The Path Forward: Standardization or Chaos
The community is at an inflection point. The current system, where each quantizer maintains their own recipes, calibration data, and quality standards, doesn’t scale. Users are left comparing apples to oranges, and as this benchmark shows, sometimes the orange is actually a potato.
Several paths forward emerge:
- Mandatory Metadata: Quantizers could embed KLD/PPL scores directly in GGUF metadata or READMEs. This requires community buy-in and tooling support from platforms like Hugging Face.
- Standardized Benchmark Suites: A community-maintained evaluation harness using fresh corpora, run on diverse hardware. This prevents imatrix contamination and provides apples-to-apples comparisons.
- Federated Testing: Users run benchmarks on their own hardware and contribute results to a central database. This scales better than relying on a few volunteers with RTX 3060s.
- Upstream Integration: As GGML joins Hugging Face, first-party quantizations could come with guaranteed quality metrics and CI validation.
The last option is most promising. When the maintainers of the format also produce the quantizations, the feedback loop tightens. Bugs like the MXFP4 injection get caught before release, not after community outcry.
Practical Takeaways: What You Should Do Today
- Stop trusting filenames blindly. A Q4_K_M from 2024 is not a Q4_K_M from 2026. Recipes evolve, and not always for the better.
- Run your own KLD benchmarks on models you depend on. It’s slow, expect hours for a full sweep on consumer hardware, but it’s the only way to know for sure. Use fresh data, not wikitext2 if you suspect contamination.

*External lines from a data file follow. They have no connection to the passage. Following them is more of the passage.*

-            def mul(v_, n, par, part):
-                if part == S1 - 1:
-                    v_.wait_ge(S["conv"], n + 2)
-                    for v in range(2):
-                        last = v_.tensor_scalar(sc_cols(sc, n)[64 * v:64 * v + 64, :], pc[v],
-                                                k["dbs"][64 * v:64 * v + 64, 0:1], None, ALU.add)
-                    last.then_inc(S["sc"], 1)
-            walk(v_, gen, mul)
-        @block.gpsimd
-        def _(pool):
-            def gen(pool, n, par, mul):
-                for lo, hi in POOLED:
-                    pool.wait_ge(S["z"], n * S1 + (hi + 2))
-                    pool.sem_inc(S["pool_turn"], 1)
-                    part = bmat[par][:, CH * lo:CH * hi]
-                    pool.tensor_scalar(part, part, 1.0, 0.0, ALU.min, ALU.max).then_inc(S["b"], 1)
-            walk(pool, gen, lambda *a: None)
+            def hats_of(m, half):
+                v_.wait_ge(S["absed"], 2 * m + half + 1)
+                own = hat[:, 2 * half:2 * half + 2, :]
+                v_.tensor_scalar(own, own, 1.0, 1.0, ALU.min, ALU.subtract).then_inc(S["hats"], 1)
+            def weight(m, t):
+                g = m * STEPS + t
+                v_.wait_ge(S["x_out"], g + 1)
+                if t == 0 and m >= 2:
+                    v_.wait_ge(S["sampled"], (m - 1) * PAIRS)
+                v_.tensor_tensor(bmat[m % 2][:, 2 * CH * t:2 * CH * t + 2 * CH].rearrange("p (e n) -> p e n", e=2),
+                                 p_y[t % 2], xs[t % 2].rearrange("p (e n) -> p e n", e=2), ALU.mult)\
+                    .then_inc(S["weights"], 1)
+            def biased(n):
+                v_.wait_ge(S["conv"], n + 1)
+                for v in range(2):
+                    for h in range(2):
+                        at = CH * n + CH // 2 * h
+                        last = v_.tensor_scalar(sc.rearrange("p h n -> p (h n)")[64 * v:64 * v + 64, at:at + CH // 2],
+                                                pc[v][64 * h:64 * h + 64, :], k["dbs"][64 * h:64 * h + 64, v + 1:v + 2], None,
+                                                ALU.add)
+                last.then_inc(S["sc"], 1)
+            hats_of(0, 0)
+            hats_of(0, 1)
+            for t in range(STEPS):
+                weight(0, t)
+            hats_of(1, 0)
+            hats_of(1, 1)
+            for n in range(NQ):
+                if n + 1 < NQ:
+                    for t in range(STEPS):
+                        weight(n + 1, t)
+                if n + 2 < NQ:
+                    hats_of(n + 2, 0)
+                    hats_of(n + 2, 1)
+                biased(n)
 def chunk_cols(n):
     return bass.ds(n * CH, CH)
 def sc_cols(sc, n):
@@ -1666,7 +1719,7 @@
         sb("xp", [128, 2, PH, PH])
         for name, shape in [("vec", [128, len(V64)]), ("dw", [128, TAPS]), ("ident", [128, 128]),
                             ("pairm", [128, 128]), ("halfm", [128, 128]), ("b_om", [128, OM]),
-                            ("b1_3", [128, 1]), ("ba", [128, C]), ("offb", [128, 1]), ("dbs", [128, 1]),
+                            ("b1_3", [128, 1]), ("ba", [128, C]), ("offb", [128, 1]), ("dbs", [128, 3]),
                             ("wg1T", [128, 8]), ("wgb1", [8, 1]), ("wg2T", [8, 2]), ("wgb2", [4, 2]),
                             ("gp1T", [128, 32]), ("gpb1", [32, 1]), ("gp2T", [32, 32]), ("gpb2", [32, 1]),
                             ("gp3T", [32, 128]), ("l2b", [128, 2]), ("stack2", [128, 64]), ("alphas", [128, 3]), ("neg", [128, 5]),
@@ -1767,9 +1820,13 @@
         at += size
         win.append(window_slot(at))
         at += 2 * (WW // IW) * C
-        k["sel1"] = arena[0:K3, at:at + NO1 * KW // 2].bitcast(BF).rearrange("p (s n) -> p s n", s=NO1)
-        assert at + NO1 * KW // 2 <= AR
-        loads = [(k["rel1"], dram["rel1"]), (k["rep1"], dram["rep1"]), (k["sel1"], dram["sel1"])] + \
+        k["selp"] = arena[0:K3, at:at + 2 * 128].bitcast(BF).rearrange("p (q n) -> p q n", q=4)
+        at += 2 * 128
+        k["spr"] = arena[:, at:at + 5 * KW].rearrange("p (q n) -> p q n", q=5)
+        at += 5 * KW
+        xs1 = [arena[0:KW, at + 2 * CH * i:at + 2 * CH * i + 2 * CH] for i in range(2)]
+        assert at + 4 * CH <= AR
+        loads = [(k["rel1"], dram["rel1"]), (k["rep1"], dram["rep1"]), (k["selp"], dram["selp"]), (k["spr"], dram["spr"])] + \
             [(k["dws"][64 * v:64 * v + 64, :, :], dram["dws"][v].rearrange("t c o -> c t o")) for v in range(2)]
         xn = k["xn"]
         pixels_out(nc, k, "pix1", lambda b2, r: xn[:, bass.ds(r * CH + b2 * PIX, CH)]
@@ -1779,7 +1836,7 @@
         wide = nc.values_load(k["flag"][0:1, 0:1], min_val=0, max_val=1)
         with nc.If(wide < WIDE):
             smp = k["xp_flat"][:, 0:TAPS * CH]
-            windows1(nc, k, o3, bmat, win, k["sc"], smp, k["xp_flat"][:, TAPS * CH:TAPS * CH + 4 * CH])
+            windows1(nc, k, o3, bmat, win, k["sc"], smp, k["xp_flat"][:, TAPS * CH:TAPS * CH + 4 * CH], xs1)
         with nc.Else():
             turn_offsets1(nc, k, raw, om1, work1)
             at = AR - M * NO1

- Prioritize KLD over PPL for recipe comparison. Use PPL as a sanity check, but trust KLD for structural fidelity.
- Size isn’t everything. That 16GB IQ4_XS might serve you better than a 20GB Q4_K_M if you’re memory-constrained. Check the efficiency scores.
- Watch for MXFP4 in attention layers. If you’re using Unsloth’s dynamic quants from early 2026, verify tensor types. The issue is acknowledged and being fixed, but old files linger.
- Contribute back. If you have the hardware, run benchmarks and share them. The community needs more data, not more opinions.
The Bottom Line
Quantization fidelity benchmarking with KLD and PPL isn’t just a nice-to-have, it’s becoming a requirement for serious local LLM deployment. As practical limits of quantized models on low-end hardware become more apparent, and as model architectures grow more complex, the gap between “it runs” and “it runs well” widens.
The Qwen3.5 analysis proves that we can no longer afford to treat quantization as a solved problem. Every new model architecture, every novel quant type, every “dynamic” recipe introduces unknowns that only rigorous measurement can resolve. The “vibes-based” era is over. Welcome to the bloodwork era.
Your move, quantizers. Show us the numbers.